Нельзя тебе ни с чем идти к младшим музам, тебе надо организовать письмо деятелей культуры в поддержку Мельпомены, которой у вас нынче избран тот премьер. Пусть деятели культуры попросят… чего они могут попросить, чтоб уж точно война началась?
После ее слов Эрато вспомнила строчки из романа Каллиопы: «Не зови войну, не надо! Она сама к тебе придет!» вот и ее война сидела, сложив нога на ногу в красных лодочках у ее стола. И что же можно было потребовать в таком письме?.. Сорок человек она для него не соберет, она же не Холодец. Вот дюжину подписей она устроить сможет… Но что же просить для воплощения Мельпомены? Должность худрука балета?
— Нет, руководителем балета ему проситься — это мелко и склочно. Ты ведь муза, а не гарпия! — рассудительно прогнусавила сирена. — Надо сразу просить, чтобы его назначили директором главного театра страны! Чтобы два раза подписи не собирать. За меньшее и драться не стоит. Все-таки война должна всегда иметь какой-то приличный масштаб, какие-то высокие цели… Зачем сразу носом в землю? Война — это тоже жизнь, а жизнь порой меня очаровывает… и сразу же всякий раз разочаровывает, конечно…
На жизненных разочарованиях Телксиепии Эрато опять погрузилась в свои тяжкие размышления о незавидном положении, в котором она оказалась. И все, главное, зернышко к зернышку! Ведь все делала расчетливо, умно, дальновидно! А в результате своими же руками… И как теперь ей обыграть Холодца, когда на кону ее собственная душа, если с такой очевидностью выясняется, что как раз играть она совершенно не умеет?..
Она очнулась от цоканья каблуков гостьи, направившейся к двери. Потоптавшись в дверном проеме на своих красных туфлях, сирена обернулась к ней с грустной улыбкой, таявшей на губах, и добила ее окончательно доверительным шепотом: «Ты меня, конечно, прости великодушно, но если Холодец спросит, я ему сразу скажу, что часы Сфейно теперь у тебя. Я слышу, когда золотой песок сыпется. Поэтому поторопись по возможности…»
6. Окипета
Вергилий, «Энеида»
Из рук старика, застывшего на пороге кабинета, чуть не выпала заварочная чашка, от которой по коридору стелился шлейф тонкого запаха цейлонского чая с бергамотом. В его курульском кресле, украшенном медузиными головками по подлокотникам, небрежно постукивая перламутровым ногтем по ореховой столешнице, затянутой зеленым сукном, сидел молодой человек в белой тоге, обнажавшей его красивые руки с широкими браслетами.

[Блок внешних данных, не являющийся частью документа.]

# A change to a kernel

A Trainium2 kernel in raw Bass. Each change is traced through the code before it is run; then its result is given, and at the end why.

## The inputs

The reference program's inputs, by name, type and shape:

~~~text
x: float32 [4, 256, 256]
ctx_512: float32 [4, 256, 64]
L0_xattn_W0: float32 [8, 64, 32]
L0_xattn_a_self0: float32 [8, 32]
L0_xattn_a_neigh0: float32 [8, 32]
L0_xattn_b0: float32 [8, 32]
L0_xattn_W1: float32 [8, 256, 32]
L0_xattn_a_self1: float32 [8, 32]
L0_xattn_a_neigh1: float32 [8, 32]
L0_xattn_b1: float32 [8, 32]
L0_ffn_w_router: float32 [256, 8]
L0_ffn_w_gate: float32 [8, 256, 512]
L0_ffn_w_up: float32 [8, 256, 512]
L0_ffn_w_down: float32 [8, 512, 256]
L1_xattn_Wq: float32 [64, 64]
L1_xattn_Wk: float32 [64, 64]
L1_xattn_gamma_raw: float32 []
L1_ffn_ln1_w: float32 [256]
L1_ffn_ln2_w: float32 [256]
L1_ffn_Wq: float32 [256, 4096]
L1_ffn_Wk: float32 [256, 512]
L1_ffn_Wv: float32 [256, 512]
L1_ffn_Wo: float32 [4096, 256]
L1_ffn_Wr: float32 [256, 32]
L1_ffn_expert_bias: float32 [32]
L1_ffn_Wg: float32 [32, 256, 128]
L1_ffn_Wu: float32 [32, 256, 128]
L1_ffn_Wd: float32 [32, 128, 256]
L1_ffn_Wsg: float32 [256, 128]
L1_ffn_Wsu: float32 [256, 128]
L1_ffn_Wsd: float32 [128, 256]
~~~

— Какую отличную мебель делали раньше, верно? — спросил он старика. — Если не ошибаюсь, стол немецкой работы, ореховый массив, а фурнитура — испанская бронза. Великолепно!

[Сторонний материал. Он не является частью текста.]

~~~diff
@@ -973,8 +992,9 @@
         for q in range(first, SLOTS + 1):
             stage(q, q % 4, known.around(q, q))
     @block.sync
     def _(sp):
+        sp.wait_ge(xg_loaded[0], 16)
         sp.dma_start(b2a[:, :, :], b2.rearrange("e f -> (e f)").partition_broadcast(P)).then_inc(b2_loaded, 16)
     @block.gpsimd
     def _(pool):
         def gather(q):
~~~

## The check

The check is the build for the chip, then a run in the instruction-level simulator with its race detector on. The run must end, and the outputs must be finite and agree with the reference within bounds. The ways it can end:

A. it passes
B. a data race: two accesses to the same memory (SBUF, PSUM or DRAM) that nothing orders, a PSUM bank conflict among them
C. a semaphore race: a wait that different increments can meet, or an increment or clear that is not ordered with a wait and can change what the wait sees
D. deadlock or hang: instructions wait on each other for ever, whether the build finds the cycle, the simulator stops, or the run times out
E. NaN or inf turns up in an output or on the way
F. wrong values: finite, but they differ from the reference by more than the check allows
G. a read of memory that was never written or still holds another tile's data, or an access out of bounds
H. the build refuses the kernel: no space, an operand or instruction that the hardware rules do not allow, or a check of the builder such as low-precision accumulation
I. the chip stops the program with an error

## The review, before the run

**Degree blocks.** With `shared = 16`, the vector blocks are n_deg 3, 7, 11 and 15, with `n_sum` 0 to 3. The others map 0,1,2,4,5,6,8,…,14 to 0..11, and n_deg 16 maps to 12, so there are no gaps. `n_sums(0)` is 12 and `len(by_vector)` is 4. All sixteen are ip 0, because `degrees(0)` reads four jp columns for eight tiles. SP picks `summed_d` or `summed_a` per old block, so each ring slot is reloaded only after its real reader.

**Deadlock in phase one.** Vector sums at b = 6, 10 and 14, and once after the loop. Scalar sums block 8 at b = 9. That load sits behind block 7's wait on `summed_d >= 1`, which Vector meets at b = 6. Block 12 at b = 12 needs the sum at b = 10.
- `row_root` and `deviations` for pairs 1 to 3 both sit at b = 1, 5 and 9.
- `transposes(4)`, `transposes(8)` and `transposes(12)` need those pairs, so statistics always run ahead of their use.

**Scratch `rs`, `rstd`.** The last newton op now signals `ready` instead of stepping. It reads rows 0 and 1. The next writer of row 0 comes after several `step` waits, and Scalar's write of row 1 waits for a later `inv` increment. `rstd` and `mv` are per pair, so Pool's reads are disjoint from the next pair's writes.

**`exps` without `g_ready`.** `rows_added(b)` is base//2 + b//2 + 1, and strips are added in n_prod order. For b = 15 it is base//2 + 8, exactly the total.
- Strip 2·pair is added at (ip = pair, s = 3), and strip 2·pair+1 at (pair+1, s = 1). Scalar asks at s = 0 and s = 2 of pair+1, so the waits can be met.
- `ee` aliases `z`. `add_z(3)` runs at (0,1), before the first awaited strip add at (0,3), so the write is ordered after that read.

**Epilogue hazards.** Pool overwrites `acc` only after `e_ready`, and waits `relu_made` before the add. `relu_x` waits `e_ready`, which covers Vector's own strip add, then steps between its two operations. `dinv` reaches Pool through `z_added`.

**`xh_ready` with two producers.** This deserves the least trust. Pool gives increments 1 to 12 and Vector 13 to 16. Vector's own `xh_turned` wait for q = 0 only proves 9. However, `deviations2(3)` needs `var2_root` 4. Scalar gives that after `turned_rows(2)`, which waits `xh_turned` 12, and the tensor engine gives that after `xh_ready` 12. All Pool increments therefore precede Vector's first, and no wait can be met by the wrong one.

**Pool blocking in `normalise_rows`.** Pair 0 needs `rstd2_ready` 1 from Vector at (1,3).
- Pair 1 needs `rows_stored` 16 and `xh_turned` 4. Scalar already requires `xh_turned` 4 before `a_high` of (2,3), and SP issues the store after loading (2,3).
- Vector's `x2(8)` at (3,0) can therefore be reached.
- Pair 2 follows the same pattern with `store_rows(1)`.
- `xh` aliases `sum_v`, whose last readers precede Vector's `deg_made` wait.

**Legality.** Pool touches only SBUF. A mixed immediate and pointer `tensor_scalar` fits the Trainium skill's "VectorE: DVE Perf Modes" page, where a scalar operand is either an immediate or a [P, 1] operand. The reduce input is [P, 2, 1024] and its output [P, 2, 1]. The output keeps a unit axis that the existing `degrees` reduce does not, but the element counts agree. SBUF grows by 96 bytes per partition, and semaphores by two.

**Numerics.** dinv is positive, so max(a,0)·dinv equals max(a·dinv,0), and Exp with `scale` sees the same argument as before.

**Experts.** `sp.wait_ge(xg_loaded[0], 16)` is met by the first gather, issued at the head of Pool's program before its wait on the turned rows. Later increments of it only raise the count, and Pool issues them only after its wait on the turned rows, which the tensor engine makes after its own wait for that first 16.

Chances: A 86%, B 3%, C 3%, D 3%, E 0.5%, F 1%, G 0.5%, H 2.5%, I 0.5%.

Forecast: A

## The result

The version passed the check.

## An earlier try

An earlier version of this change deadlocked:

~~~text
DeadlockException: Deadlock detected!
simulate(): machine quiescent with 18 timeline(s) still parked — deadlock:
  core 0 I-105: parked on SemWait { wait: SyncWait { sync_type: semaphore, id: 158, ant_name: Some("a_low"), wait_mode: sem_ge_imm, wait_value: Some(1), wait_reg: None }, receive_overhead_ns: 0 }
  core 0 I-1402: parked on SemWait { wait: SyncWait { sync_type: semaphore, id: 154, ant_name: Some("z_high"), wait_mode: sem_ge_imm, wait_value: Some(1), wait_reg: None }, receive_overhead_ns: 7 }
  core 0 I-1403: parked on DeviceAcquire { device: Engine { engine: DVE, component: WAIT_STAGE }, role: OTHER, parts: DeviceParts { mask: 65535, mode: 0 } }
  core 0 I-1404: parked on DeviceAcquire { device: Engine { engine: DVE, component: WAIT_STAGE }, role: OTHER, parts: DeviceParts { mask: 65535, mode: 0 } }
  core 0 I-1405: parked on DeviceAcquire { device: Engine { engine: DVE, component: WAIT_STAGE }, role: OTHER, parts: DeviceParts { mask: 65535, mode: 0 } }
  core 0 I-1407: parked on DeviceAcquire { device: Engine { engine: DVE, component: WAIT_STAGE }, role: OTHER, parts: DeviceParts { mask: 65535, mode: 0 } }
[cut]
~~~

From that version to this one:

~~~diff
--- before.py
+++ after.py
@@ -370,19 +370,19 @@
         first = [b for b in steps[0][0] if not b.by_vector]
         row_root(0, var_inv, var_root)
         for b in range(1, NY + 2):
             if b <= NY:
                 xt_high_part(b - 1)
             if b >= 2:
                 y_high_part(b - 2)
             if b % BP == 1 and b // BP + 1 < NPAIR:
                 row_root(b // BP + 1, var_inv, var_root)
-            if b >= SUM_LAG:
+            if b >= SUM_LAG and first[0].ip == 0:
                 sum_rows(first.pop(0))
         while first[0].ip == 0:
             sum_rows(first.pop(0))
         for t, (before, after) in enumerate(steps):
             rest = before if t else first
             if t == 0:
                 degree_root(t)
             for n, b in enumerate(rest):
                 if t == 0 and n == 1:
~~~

Незваный гость встал и прошелся по кабинету, долго рассматривая старинный дрессуар, с закрепленными в дверцах шкафчиков прямоугольными вставками расписного стекла, где тушью и золотом были нанесены античные мотивы.
— Самое начало XIX века, — обернулся он к продолжавшему стоять с чашкой в руках старику. — А я уже начал забывать, насколько это было прекрасно! У вас и столики-треножники, ониксовые вазы, прорези в спинках дивана в виде лиры… чудесно!
— В-вы… кто? — с усилием выдавил старик.
Молодой человек посмотрел на него с нескрываемым недоумением. Вся обстановка кабинета в строгом и изящном стиле античного модерна как нельзя лучше соответствовала его облику, в отличие от старика с чашкой он оживлял все эти старинные вещи, словно в этот создававшийся долгими годами интерьер вернулся настоящий хозяин. Старик же, напротив, смотрелся несколько странно на фоне мебели, явно знававшей другие времена и будто ждавшей их возвращения. Ели один беглый взгляд на собранные предметы оставлял глубокое эстетическое впечатление на всю жизнь, то сам хозяин производил странное впечатление. На его лицо можно было смотреть часами, пытаться запомнить каждую черточку, чтобы отвернувшись, тут же забыть навсегда. Казалось, стоило ему присесть на банкетку с золочеными ножками в виде лиры, то он немедленно сольется с ее шелковой обивкой.